WHAT THE TASK REQUIRES
Copy out the lines of the records below, and only those lines, from the one with "out_e = jnp.einsum('ech,ehd->ecd', h, w2)" through the one with "w_eff = jnp.where(valid, flat_w, 0.0)", exactly as they appear.

Collected data
⁂
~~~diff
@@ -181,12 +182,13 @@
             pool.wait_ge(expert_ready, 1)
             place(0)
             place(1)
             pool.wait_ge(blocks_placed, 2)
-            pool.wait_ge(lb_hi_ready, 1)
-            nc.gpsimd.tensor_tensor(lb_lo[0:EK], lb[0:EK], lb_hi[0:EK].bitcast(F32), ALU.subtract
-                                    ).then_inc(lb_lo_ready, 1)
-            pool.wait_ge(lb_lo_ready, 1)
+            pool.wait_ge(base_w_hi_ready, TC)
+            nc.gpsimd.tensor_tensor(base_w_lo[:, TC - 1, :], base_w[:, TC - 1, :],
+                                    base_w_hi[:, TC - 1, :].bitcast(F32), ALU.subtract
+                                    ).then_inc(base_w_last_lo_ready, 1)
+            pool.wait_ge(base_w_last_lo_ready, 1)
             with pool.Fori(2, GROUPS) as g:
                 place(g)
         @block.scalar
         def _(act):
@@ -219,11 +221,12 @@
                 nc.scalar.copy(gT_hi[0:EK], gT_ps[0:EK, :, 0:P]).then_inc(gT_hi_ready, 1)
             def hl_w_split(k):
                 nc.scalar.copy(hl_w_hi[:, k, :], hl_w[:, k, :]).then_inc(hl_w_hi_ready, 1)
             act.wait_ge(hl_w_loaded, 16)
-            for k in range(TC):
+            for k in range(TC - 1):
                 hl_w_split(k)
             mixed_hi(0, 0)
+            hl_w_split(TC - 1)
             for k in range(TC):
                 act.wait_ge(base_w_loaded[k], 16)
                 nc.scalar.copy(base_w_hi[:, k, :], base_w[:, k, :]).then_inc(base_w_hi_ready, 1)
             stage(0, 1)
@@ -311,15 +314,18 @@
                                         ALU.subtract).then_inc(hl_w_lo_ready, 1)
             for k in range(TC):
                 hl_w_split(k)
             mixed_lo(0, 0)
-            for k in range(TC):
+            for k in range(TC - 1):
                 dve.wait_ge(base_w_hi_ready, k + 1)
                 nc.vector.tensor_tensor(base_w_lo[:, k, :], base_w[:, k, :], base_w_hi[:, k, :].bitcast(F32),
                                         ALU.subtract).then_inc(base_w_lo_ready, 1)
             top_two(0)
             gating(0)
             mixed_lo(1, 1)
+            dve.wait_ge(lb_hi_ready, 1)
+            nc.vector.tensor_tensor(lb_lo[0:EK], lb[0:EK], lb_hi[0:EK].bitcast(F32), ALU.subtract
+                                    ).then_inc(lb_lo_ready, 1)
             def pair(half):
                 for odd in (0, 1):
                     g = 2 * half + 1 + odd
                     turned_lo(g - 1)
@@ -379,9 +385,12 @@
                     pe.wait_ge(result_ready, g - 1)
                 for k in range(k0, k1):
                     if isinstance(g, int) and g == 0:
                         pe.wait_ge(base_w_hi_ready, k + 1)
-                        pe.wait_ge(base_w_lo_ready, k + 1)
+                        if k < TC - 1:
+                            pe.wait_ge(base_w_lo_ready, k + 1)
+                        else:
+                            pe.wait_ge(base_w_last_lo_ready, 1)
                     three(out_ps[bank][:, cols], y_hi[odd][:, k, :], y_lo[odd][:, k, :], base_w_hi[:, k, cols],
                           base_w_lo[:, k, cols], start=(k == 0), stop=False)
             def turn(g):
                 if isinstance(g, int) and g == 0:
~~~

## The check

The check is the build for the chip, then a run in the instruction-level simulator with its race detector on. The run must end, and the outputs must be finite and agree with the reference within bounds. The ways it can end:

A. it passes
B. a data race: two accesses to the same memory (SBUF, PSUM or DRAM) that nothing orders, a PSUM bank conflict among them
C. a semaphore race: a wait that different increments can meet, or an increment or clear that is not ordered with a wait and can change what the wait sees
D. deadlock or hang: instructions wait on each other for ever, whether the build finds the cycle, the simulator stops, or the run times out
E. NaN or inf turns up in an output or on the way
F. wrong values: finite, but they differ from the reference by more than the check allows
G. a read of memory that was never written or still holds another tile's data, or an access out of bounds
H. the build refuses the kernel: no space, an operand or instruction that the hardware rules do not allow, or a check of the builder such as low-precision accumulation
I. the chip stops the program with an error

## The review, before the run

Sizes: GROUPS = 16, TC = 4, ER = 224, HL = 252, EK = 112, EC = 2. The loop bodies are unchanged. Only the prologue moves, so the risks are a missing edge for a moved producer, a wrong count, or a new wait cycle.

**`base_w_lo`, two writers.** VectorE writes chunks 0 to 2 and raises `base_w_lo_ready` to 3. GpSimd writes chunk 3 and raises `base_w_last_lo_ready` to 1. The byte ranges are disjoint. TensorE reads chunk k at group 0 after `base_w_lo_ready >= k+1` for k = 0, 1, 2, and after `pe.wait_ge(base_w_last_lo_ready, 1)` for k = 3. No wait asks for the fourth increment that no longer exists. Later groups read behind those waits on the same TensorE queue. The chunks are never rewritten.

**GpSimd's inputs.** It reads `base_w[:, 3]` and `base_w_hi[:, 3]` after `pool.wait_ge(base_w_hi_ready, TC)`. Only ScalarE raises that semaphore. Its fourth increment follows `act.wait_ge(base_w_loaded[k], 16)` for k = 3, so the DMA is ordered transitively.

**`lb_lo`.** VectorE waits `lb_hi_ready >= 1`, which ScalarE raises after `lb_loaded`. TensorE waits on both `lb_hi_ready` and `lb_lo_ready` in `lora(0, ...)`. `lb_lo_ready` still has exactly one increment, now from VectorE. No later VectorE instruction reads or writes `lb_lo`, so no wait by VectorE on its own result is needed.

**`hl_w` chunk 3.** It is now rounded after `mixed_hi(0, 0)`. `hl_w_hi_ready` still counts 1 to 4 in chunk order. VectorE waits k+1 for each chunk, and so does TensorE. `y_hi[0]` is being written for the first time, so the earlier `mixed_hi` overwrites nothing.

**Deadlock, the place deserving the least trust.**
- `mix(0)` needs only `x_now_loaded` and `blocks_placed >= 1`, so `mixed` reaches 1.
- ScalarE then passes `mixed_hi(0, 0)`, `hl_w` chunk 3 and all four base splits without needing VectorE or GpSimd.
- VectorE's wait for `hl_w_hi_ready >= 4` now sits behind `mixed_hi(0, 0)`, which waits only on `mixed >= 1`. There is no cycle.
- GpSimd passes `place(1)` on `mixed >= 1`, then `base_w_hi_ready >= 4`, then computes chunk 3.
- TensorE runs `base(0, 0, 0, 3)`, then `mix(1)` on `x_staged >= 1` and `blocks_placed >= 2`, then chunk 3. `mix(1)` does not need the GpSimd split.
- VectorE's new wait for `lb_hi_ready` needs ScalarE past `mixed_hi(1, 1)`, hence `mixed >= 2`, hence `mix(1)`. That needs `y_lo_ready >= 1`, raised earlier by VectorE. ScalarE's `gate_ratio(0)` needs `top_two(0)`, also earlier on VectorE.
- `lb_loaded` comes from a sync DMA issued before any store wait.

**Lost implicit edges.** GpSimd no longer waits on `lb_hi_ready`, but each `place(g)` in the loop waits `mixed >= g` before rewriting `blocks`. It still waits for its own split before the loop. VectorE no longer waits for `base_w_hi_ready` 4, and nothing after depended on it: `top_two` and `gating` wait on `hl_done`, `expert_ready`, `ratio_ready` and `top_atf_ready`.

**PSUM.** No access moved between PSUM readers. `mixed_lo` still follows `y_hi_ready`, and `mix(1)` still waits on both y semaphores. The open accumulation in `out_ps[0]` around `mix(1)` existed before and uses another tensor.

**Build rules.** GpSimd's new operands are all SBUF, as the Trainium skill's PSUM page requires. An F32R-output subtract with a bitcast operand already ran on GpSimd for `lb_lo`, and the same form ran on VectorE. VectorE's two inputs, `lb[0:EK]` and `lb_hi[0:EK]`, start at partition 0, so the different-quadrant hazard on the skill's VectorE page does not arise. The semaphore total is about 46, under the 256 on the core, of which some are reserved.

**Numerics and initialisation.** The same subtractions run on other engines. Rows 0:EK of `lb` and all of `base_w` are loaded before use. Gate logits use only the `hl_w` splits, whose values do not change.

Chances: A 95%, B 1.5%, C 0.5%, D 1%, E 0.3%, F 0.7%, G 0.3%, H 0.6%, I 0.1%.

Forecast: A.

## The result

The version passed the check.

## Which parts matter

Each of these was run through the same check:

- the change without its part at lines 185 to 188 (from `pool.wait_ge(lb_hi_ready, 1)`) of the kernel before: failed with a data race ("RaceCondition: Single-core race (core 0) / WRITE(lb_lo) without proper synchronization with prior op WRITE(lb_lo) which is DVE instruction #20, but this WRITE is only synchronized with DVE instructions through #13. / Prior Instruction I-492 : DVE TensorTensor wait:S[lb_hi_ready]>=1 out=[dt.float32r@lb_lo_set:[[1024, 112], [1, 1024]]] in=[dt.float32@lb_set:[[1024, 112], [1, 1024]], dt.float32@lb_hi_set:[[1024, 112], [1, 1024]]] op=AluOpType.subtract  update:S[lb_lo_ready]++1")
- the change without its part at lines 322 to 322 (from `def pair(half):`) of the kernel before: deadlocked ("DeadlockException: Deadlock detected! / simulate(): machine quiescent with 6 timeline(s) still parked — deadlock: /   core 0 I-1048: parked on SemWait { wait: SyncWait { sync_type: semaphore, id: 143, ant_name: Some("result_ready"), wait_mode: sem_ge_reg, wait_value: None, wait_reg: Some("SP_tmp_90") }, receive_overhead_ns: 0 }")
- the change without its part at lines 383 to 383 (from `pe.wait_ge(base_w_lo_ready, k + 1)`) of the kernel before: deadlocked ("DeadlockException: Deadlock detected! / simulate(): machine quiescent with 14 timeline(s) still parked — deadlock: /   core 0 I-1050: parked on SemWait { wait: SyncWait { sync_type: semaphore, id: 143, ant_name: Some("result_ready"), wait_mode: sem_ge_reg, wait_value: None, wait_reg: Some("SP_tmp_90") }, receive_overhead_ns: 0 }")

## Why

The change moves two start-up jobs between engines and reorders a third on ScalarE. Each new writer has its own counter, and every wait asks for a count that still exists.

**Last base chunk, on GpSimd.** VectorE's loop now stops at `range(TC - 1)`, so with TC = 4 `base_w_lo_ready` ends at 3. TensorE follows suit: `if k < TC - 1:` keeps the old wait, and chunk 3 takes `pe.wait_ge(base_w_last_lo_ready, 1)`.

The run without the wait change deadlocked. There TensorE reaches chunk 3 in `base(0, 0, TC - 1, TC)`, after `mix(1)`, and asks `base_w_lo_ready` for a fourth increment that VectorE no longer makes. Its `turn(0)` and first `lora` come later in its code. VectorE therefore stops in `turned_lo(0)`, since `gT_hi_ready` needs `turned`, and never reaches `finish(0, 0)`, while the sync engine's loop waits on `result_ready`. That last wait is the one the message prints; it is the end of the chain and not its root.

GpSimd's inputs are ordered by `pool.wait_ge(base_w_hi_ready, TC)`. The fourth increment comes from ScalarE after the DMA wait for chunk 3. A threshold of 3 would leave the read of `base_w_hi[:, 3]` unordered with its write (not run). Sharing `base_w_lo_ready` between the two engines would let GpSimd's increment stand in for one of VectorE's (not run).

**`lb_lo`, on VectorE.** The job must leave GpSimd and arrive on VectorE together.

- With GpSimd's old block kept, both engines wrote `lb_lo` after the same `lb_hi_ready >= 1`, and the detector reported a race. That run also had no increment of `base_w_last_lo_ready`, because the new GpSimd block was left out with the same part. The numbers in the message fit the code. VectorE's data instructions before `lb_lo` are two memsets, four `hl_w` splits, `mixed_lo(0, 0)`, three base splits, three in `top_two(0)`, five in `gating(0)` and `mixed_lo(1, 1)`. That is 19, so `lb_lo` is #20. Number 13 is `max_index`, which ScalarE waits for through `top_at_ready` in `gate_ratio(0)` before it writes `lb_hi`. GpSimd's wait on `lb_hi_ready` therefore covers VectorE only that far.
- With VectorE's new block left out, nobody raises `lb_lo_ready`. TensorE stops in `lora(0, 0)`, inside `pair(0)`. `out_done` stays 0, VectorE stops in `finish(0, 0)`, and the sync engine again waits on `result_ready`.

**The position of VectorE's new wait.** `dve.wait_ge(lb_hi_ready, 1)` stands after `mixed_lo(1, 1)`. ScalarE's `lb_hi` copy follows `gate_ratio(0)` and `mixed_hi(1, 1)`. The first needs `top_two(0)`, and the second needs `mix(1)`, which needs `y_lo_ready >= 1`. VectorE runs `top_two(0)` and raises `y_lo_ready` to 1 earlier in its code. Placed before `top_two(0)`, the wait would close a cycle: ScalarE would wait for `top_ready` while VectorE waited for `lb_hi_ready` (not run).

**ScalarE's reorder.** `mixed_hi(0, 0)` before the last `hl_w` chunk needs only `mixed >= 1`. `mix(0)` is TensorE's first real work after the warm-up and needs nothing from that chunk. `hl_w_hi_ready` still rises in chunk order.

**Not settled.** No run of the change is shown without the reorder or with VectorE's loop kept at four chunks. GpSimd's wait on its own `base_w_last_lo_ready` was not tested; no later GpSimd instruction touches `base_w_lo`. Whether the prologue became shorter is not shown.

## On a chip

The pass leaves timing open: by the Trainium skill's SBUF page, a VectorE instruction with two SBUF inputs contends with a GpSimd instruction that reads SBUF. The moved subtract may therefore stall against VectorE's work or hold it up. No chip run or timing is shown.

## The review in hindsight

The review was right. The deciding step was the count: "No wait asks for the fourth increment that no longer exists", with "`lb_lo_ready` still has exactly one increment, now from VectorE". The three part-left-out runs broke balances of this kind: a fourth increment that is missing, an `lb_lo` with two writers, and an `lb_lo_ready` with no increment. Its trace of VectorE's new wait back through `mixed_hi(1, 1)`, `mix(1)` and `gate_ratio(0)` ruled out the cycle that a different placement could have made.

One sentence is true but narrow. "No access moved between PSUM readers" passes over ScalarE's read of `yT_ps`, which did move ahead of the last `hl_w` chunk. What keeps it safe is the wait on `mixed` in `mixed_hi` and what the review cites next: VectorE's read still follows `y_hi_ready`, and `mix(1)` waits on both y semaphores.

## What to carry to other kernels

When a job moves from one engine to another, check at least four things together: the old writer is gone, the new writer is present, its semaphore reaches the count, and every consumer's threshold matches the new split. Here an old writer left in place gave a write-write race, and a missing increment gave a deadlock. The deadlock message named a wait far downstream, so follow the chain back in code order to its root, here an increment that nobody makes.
⁂
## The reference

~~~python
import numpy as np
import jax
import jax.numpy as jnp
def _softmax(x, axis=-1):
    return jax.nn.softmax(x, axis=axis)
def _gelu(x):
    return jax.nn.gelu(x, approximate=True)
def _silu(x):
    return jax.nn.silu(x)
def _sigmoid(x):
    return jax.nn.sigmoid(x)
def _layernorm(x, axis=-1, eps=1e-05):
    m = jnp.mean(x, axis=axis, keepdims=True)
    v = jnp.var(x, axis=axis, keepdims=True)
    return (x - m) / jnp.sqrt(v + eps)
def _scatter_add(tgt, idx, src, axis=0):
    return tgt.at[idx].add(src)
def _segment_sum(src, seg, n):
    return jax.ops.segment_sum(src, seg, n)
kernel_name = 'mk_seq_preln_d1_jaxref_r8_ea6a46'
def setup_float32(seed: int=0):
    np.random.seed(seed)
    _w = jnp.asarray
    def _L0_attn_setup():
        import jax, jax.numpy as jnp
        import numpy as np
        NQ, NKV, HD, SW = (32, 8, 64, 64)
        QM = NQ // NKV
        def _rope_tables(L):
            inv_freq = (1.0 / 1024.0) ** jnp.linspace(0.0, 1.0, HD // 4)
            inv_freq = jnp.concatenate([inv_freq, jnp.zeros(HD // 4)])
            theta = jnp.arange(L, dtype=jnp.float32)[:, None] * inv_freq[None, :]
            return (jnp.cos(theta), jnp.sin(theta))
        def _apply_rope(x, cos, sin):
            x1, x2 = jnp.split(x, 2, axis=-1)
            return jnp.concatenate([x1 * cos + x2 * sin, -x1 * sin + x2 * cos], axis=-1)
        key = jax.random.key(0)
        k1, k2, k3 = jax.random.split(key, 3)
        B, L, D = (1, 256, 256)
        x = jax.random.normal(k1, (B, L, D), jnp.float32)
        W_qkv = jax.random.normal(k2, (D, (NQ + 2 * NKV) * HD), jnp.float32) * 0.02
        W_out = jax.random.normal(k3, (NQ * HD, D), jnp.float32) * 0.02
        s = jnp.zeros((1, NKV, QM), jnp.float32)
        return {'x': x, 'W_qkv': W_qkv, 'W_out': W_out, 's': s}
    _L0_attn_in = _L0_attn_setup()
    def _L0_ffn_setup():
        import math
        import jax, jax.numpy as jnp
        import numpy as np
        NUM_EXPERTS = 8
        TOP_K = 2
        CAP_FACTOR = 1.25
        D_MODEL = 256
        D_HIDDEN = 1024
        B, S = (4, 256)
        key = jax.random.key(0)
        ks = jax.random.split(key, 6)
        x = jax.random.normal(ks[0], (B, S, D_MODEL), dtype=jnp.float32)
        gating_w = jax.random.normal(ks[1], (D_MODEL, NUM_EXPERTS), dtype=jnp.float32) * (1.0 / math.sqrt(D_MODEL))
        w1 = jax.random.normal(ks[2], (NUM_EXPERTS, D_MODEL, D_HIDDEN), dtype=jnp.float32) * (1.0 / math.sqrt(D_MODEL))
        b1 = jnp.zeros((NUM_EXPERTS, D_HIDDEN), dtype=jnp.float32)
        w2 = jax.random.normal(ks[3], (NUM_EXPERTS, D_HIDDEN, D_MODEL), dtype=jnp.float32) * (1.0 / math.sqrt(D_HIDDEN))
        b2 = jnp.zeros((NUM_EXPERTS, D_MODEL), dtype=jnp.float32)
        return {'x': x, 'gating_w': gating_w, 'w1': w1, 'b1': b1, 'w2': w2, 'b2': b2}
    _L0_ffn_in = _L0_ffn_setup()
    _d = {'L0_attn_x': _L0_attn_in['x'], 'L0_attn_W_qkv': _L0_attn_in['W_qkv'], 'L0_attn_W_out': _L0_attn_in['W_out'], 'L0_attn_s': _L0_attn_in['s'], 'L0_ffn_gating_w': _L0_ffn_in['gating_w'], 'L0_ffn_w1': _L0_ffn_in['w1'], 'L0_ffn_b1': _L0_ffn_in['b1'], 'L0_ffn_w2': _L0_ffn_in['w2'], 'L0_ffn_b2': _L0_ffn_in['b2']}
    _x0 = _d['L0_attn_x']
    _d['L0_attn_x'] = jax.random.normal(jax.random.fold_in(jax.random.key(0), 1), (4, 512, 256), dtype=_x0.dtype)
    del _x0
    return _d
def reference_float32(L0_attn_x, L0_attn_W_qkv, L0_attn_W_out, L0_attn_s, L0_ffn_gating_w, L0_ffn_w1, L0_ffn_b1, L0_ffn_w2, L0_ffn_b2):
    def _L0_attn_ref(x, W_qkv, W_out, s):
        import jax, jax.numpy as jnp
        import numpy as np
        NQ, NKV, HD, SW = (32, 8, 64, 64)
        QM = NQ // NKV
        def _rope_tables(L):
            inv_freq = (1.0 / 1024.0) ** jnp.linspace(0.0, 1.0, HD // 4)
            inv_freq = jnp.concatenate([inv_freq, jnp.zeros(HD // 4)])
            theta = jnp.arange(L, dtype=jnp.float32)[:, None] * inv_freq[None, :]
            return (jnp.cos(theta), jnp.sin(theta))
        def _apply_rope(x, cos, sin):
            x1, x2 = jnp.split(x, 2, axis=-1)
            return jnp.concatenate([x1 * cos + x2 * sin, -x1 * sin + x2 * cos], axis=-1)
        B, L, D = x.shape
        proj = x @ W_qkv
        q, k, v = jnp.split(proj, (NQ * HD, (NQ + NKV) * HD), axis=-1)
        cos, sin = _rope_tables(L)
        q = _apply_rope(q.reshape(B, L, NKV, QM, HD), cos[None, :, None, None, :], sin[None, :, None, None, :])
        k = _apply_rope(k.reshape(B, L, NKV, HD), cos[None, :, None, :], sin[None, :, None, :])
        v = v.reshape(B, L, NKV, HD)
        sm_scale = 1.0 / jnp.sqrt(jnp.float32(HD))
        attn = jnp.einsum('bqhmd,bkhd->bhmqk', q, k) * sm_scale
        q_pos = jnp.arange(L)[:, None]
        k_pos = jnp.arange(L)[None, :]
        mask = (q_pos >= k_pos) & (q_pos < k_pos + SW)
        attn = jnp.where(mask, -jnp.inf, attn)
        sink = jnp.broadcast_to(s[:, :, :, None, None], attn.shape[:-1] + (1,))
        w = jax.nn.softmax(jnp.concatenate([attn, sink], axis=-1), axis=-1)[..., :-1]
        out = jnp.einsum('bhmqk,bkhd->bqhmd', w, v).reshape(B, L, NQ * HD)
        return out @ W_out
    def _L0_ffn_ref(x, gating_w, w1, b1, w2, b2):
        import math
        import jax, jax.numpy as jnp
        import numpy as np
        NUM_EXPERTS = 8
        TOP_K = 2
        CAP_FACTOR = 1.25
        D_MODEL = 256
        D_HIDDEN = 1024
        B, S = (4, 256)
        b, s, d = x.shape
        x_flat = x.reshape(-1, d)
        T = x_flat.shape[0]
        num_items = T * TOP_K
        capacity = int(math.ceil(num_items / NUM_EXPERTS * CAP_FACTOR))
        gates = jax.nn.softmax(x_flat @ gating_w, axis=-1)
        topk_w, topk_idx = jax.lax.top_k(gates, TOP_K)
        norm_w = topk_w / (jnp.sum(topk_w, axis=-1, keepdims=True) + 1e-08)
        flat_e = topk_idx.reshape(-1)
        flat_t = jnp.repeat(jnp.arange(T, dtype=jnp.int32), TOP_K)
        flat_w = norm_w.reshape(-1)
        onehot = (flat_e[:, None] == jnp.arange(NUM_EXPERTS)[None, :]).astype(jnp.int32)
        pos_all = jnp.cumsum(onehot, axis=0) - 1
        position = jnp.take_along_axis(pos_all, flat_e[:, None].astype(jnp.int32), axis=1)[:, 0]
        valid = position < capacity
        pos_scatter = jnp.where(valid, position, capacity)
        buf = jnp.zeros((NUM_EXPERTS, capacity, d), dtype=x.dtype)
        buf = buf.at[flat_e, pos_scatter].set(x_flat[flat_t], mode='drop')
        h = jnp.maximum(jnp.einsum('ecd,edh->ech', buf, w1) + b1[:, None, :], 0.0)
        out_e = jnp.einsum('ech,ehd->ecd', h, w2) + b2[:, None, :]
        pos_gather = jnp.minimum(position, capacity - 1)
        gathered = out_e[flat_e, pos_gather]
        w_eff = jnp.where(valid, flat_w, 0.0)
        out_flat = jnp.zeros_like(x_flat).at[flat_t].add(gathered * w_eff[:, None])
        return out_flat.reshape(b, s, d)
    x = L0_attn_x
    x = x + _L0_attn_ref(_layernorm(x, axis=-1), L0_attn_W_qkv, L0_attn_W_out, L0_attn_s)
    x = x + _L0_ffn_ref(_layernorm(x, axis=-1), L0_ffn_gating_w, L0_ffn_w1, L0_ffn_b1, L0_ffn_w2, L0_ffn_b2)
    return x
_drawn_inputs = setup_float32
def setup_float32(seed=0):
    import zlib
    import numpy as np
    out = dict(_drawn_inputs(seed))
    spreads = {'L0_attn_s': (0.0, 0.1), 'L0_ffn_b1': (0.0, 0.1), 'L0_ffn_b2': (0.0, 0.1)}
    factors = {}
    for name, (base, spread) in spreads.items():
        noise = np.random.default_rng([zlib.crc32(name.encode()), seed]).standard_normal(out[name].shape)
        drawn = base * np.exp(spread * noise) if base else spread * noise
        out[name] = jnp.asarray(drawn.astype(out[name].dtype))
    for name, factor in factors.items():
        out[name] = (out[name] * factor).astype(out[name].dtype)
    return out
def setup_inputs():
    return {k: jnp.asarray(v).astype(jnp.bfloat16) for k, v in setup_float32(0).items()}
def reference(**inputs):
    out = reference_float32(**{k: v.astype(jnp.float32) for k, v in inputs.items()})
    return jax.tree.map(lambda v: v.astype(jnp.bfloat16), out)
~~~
⁂
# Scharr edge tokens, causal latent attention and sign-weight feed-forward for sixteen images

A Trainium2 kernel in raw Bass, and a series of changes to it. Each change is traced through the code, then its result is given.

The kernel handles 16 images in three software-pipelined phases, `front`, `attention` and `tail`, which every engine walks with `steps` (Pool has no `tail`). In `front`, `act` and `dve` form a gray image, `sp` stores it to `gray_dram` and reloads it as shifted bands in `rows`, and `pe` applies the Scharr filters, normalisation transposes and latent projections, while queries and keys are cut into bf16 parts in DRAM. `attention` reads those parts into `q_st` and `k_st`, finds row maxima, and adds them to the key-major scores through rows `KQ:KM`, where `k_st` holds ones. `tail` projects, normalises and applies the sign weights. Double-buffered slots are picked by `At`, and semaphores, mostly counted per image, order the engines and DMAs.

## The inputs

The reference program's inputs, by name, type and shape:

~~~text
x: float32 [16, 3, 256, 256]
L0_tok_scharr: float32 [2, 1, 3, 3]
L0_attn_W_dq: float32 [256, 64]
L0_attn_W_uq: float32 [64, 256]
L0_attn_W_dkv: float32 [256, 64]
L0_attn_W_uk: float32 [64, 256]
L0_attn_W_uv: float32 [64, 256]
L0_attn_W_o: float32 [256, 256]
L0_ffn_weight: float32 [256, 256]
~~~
⁂
ANSWER BOX
        out_e = jnp.einsum('ech,ehd->ecd', h, w2) + b2[:, None, :]
        pos_gather = jnp.minimum(position, capacity - 1)
        gathered = out_e[flat_e, pos_gather]
        w_eff = jnp.where(valid, flat_w, 0.0)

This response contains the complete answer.